A Heisenberg double addition to the logarithmic Kazhdan--Lusztig duality

TL;DR

This paper explores the structure of the Heisenberg double as a module algebra over the Drinfeld double in the context of logarithmic conformal field theories and quantum groups, providing explicit examples with the Taft Hopf algebra.

Contribution

It introduces a new perspective on the Heisenberg double as a module algebra over the Drinfeld double, linking it to quantum-group field algebras in logarithmic CFTs, with explicit constructions for U_q(sl(2)).

Findings

Heisenberg double H(B*) can be structured as a D(B)-module algebra.

Explicit example with Taft Hopf algebra related to U_q(sl(2)).
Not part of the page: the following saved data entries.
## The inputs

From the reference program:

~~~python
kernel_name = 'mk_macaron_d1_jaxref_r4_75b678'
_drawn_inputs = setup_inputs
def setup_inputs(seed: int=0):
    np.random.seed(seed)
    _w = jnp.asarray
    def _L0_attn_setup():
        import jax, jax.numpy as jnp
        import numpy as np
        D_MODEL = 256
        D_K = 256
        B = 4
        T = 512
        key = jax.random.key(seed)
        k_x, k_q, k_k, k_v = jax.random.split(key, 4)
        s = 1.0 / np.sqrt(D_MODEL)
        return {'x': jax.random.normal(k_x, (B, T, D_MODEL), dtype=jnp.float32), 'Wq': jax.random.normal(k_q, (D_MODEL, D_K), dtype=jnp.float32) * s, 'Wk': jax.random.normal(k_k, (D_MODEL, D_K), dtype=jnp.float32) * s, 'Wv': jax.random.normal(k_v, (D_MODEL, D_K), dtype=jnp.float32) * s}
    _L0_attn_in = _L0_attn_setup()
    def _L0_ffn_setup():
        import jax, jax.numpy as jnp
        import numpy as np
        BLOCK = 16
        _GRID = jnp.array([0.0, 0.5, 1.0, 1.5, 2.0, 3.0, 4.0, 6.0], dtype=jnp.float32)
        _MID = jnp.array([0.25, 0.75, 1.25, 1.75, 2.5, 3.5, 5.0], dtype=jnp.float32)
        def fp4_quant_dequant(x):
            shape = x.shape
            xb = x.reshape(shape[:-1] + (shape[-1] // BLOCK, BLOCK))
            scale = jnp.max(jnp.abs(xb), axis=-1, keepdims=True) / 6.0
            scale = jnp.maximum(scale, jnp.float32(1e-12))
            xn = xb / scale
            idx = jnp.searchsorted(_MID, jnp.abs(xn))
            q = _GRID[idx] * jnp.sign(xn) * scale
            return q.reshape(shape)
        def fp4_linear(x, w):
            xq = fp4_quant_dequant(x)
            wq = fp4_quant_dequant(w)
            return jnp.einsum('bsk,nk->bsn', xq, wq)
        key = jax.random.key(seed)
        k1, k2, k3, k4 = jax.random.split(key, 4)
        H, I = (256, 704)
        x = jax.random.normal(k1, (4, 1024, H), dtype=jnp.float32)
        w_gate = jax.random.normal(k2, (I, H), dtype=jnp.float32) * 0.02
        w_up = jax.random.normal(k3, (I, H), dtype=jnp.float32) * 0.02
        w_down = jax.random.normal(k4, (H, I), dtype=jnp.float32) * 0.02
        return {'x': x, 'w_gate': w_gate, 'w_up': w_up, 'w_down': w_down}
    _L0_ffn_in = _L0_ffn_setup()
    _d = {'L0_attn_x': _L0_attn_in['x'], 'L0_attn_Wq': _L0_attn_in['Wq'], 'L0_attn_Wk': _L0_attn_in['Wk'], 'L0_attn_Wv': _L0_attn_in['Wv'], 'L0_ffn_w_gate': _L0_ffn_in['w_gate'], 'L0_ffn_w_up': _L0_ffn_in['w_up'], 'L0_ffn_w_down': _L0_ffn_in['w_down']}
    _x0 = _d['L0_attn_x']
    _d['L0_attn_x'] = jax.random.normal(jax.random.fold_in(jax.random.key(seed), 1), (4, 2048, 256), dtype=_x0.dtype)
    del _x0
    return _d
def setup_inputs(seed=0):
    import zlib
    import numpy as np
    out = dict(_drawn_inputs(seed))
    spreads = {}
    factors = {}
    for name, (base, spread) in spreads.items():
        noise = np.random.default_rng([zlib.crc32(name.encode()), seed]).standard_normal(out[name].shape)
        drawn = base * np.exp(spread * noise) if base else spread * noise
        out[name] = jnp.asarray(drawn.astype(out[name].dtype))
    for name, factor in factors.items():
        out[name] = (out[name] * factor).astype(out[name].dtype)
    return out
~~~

H_qsl(2) has a specific algebraic form involving q-deformed relations.

Abstract

For a Hopf algebra B, we endow the Heisenberg double H(B^*) with the structure of a module algebra over the Drinfeld double D(B). Based on this property, we propose that H(B^*) is to be the counterpart of the algebra of fields on the quantum-group side of the Kazhdan--Lusztig duality between logarithmic conformal field theories and quantum groups. As an example, we work out the case where B is the Taft Hopf algebra related to the U_qsl(2) quantum group that is Kazhdan--Lusztig-dual to (p,1) logarithmic conformal models. The corresponding pair (D(B),H(B^*)) is "truncated" to (U_qsl(2),H_qsl(2)), where H_qsl(2) is a U_qsl(2) module algebra that turns out to have the form H_qsl(2)=\oC_q[z,d]\tensor C[\lambda]/(\lambda^{2p}-1), where C_q[z,d] is the U_qsl(2)-module algebra with the relations z^p=0, d^p=0, and d z = q-q^{-1} + q^{-2} zd.